Sometimes, a DNA sequencer is more than it seems. In this month’s Technology Feature, I talk to the researchers who have figured out ways to squeeze new life from an outdated DNA sequencer, the Illumina GAIIx. That’s a popular choice for sequencer-hackers, but not the only one. Stanford structural biologist Joseph Puglisi uses a PacBio RSII from Pacific Biosciences to plumb the biochemistry of protein translation.
The RSII was designed as a single-molecule DNA sequencer, in which powerful cameras capture the flashes of light that result when a DNA polymerase molecule tethered to the base of a microscopic well inserts a fluorescently labeled base into newly synthesized DNA. But according to Jonas Korlach, the company’s chief scientific officer, that’s just one of its applications. “Yes, it’s a sequencer, but at the same time it’s also the world’s most powerful single-molecule microscope.”
All that’s required to make that microscope record something other than DNA synthesis, fundamentally, is for researchers to replace the tethered DNA polymerase with another enzyme, and to add the appropriate fluorescent reagents. To alter the running conditions, researchers also need PacBio to ‘open’ its system software to afford them greater control — for instance, to adjust experimental temperature, imaging conditions, and fluid addition. According to Korlach, just four instruments worldwide have been tweaked in this way. (As with the Illumina hardware discussed in the Technology Feature, such hacks only work on PacBio’s older RSII; the newer Sequel is not hackable, Korlach says.)

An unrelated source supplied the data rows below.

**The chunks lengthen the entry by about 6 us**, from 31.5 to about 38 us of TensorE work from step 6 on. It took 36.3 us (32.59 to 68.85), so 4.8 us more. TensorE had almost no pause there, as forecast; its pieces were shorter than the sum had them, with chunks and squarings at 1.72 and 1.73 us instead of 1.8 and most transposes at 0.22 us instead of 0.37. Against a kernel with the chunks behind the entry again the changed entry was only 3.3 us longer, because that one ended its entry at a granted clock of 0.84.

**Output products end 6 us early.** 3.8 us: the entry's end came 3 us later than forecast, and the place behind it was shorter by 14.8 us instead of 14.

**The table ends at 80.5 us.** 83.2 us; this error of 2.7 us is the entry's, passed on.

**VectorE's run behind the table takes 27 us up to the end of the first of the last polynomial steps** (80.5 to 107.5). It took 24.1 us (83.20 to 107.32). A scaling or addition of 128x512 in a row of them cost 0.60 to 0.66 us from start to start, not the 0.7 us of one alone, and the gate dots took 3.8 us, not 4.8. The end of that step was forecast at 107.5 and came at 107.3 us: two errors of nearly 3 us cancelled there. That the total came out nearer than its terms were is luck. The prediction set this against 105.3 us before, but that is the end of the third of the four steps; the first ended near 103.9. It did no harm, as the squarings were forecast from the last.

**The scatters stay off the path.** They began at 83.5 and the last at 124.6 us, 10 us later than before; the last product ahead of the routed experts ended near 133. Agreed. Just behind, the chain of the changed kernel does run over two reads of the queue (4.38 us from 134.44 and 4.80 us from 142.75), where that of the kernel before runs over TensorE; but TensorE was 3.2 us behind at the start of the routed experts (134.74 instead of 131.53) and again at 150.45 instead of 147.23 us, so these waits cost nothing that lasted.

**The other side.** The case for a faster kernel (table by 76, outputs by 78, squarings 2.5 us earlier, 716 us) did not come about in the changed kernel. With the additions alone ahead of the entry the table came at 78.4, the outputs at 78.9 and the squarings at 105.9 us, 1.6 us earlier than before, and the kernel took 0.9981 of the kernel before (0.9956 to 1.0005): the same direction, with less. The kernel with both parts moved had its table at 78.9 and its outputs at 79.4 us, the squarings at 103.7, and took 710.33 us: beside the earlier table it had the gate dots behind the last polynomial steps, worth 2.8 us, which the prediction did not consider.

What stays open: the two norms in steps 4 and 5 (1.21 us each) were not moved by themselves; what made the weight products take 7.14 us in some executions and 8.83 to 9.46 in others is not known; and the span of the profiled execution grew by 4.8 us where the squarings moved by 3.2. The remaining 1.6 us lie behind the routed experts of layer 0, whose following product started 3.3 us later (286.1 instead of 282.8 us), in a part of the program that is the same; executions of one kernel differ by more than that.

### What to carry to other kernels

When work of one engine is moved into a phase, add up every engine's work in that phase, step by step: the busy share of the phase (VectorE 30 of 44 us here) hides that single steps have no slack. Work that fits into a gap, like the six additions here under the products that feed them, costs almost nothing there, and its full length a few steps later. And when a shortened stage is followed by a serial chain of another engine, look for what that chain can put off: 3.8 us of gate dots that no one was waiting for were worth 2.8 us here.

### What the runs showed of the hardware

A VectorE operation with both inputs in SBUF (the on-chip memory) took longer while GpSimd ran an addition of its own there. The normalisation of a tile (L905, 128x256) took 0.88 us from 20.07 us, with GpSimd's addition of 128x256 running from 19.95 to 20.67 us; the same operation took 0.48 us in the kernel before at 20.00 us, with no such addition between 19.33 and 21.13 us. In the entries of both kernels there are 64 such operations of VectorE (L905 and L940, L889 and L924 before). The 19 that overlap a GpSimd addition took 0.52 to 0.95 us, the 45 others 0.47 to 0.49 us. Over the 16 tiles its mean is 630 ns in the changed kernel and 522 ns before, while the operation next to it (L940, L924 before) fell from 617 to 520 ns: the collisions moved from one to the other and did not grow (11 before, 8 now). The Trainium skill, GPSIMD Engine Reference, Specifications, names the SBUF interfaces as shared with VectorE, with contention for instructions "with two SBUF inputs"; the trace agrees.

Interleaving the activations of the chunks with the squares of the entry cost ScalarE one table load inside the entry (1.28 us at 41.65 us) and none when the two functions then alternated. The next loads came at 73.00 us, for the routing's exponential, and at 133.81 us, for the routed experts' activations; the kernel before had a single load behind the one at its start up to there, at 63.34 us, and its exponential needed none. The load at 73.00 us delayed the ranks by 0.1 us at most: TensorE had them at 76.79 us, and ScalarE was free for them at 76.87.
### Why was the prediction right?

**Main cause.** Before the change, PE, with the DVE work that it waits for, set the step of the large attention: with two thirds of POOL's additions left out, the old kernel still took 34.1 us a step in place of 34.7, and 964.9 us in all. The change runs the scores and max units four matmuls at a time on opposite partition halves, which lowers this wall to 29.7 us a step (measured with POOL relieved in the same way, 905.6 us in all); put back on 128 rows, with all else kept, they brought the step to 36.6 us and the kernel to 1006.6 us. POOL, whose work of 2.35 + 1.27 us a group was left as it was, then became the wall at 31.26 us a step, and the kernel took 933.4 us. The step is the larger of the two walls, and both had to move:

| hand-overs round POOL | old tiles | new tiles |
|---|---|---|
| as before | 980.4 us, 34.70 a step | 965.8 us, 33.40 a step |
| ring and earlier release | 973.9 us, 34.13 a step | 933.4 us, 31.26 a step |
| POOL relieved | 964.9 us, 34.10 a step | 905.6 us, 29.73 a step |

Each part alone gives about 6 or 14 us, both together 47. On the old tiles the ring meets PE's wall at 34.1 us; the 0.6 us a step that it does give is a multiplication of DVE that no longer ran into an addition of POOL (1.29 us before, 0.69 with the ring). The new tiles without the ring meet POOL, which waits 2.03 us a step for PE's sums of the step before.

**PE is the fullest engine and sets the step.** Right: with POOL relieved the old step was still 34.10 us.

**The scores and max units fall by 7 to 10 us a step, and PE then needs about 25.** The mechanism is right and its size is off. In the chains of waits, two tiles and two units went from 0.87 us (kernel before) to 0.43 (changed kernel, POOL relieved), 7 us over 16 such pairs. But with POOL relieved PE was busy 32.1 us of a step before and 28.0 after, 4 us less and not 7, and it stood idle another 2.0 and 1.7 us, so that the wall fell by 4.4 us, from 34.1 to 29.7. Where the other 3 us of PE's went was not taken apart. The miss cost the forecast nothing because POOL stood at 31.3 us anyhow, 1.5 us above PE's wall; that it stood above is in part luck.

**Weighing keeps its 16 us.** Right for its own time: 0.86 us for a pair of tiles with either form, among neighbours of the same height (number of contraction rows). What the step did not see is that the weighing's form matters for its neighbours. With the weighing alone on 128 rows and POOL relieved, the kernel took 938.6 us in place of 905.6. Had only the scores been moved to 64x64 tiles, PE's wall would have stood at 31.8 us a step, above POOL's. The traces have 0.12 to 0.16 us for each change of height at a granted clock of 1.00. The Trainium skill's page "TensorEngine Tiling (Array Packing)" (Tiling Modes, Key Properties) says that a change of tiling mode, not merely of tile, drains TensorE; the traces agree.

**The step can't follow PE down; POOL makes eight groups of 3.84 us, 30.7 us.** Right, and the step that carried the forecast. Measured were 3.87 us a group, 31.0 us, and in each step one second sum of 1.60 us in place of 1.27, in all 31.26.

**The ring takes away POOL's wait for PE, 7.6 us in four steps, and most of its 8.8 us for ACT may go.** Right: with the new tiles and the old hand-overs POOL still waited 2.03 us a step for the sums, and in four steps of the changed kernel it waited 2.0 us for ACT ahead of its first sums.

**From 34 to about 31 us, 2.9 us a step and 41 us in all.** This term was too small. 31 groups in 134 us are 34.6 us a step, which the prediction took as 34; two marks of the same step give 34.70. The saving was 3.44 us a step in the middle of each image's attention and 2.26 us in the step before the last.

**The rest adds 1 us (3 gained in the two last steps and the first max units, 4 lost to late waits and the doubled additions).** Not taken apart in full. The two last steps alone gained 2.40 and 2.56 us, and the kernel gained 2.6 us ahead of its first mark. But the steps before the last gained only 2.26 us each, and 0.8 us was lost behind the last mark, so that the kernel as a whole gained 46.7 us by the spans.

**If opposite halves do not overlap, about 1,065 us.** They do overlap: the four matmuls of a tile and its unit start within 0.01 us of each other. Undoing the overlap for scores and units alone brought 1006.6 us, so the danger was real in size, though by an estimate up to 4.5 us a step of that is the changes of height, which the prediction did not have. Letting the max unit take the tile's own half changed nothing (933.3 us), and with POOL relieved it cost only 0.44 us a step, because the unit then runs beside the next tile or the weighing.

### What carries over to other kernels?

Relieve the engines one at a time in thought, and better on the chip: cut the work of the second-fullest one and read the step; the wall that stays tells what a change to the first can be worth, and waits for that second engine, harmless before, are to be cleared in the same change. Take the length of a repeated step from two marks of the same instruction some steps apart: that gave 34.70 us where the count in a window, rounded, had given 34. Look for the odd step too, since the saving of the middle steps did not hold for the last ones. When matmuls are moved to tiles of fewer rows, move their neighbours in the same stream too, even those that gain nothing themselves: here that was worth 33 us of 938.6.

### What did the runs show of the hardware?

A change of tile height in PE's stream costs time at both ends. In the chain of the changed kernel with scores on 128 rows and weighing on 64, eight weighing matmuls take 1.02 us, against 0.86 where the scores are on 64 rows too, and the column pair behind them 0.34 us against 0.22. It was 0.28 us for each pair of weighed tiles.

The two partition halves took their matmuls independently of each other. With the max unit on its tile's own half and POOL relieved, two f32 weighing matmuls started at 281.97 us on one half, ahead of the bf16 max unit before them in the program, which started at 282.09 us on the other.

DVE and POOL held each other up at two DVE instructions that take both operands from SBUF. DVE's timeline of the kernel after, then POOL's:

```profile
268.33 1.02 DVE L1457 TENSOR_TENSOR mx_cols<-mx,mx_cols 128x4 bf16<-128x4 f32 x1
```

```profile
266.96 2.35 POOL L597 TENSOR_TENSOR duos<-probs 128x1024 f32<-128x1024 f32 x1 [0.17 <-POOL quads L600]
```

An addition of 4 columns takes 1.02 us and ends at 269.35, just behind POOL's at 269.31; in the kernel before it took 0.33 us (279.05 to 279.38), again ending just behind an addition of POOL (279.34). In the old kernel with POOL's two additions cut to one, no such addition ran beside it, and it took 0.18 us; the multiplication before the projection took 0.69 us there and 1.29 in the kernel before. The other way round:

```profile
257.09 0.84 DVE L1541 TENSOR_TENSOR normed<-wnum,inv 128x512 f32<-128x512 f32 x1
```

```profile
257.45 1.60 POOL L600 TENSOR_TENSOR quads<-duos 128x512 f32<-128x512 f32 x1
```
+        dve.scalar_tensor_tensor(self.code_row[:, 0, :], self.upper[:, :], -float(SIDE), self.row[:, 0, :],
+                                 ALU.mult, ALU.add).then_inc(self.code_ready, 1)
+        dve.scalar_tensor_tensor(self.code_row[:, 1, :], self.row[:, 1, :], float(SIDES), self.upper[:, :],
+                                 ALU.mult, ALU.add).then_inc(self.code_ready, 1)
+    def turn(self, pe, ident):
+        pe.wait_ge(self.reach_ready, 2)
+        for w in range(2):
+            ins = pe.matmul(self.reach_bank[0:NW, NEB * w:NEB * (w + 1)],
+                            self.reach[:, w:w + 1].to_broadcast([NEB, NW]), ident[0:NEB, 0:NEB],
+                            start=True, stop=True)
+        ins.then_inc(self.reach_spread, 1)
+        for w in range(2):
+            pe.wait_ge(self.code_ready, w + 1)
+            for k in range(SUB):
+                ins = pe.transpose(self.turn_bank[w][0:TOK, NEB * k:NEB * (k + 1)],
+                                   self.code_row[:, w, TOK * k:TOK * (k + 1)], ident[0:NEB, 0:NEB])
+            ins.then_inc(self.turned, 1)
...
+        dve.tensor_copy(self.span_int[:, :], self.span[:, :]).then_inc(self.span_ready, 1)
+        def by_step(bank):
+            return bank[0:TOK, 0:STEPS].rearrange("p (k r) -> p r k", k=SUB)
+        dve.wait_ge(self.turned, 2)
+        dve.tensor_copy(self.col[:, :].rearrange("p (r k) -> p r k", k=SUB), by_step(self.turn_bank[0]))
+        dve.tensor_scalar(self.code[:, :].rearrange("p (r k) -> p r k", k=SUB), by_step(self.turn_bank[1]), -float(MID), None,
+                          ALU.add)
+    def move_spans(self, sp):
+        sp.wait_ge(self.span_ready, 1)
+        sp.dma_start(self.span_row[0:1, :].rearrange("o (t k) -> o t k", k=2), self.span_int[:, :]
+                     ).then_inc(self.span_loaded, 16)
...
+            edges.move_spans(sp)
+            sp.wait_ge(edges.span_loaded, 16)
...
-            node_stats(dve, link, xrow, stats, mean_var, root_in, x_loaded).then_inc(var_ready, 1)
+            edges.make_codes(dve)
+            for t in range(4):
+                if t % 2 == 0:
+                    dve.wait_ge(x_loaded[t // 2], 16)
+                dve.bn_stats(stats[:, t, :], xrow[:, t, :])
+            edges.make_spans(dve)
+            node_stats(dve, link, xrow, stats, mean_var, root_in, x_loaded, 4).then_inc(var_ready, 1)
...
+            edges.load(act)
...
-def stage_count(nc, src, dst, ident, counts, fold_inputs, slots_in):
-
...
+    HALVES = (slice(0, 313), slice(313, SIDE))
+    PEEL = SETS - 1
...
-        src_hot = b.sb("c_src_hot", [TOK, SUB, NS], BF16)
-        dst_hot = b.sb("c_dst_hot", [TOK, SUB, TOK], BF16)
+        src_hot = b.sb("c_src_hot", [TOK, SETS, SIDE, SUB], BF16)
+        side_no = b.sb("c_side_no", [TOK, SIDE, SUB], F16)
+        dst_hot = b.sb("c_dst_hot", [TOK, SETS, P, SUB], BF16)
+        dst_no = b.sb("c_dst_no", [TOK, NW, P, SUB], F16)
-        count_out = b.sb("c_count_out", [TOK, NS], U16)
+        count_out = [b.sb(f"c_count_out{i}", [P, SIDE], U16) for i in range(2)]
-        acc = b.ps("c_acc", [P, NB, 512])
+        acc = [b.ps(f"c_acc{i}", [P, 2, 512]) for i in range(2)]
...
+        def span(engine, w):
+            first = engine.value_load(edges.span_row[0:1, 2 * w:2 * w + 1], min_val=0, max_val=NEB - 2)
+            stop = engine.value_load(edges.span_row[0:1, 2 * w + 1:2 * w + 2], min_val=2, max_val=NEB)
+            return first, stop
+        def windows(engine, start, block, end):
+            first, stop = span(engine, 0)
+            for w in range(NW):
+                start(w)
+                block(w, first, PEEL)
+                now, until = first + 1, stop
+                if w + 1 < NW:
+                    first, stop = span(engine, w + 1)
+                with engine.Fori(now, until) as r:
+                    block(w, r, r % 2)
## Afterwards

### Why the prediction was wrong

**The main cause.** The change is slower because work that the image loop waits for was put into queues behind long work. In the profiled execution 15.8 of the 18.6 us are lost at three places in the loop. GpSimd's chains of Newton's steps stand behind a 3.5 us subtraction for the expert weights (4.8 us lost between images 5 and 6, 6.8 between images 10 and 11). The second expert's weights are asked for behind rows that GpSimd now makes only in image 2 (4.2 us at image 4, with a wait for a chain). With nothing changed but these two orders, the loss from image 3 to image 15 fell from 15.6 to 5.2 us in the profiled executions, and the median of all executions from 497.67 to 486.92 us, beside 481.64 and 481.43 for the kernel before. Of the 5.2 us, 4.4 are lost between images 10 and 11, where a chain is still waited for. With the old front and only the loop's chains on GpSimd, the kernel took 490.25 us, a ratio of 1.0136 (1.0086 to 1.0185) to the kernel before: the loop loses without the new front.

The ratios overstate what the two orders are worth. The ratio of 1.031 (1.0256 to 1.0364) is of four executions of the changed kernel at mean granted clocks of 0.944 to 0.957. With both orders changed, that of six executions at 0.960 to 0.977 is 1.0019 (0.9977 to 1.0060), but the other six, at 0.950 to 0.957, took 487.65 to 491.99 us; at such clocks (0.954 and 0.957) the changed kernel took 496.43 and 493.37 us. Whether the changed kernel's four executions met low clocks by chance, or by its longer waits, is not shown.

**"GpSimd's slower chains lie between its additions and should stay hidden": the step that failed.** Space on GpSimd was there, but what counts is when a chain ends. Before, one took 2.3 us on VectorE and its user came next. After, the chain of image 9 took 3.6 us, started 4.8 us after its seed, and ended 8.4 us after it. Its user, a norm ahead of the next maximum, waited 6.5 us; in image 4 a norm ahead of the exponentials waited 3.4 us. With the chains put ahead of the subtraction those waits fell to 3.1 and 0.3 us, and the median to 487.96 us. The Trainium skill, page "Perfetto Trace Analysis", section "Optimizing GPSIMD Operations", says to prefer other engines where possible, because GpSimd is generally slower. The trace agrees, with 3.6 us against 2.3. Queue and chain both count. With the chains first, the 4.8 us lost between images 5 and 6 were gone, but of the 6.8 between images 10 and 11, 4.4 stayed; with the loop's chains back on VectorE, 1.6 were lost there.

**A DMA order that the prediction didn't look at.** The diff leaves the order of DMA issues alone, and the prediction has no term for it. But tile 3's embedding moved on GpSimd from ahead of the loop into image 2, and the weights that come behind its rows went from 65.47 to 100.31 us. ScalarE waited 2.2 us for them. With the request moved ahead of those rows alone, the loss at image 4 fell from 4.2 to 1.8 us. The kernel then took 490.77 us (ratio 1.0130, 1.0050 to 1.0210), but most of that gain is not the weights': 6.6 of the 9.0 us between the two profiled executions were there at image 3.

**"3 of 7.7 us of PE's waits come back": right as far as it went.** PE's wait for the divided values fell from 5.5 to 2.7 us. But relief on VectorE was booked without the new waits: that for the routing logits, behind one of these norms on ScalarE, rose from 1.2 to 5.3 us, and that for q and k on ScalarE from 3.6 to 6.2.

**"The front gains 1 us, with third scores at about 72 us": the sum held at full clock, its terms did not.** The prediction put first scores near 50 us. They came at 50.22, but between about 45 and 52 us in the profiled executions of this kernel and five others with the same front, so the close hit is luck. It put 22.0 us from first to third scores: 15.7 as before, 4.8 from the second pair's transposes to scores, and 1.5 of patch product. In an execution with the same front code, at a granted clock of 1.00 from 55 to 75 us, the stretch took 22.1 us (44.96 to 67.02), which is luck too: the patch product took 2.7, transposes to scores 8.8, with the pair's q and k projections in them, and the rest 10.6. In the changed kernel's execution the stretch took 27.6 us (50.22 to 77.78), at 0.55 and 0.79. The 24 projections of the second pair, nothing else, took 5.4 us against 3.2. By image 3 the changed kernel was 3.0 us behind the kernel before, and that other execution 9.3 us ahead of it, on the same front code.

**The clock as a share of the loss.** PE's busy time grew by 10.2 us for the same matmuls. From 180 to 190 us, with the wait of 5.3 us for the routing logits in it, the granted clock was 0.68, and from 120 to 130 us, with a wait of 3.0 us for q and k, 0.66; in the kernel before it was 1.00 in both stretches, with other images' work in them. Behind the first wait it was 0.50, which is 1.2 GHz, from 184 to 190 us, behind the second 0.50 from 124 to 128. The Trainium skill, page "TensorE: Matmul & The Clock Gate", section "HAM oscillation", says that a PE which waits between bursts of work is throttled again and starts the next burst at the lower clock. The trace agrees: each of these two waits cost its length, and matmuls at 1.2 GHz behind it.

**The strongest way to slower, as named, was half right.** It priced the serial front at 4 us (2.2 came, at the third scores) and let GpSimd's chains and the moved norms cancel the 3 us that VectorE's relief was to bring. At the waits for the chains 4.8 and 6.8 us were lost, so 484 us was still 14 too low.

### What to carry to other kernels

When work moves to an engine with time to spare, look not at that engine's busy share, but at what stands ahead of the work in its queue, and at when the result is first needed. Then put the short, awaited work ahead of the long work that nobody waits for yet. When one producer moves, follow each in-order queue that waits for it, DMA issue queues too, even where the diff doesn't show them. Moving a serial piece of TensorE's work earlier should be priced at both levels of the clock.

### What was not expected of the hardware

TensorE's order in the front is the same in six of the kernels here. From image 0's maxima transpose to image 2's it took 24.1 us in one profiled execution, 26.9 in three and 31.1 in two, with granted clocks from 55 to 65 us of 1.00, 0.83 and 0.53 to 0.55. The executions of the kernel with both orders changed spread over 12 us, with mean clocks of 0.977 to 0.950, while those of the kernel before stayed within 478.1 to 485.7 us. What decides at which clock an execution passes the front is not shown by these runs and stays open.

The company offers these researchers what support it can, but because they are pursuing home-brew applications, Korlach says, researchers who run into technical issues must solve them in-house. “They are mostly on their own.”
Researchers have used these modified systems to address the biophysics of cell-cell interaction, transcription, splicing, and in Puglisi’s case, translation. Puglisi’s is a structural biology lab, and structural methods tend to provide static pictures. But biology is dynamic. So, his team typically pairs the methods up. “We always like to couple structural investigations with some way to animate the structure and bring it to life,” Puglisi says. Since 2014, the lab has published some 25 studies using the RSII to study the ribosome.
In one recent study, for instance, Puglisi’s team studied the impact of modifying one particular carbon atom in the backbone of RNA. That modification, they found, causes the ribosome to pause, possibly in order to allow ancillary biological processes, such as protein folding or protein processing, to occur.
“The biology of the system really still needs to be worked out, but the dynamic behavior and structural signatures that we saw were so striking that … there has to be some neat biology here,” Puglisi says.
Korlach, who worked with Puglisi on some of his earliest efforts on the RSII, says the team, with Puglisi’s postdoc Sotaro Uemura (now at the University of Tokyo) worked out these methods on nights and weekends, when the laboratory was otherwise unoccupied. And he recalls the excitement of getting the system to work that first time.
“It was pretty thrilling when we saw the first traces of real-time dynamics of ribosome translation,” he says. “That was the first time any human had ever seen a ribosome make a protein in real time on a single-molecule level, with codon resolution. Those are the types of milestones that as a method developer you live for.”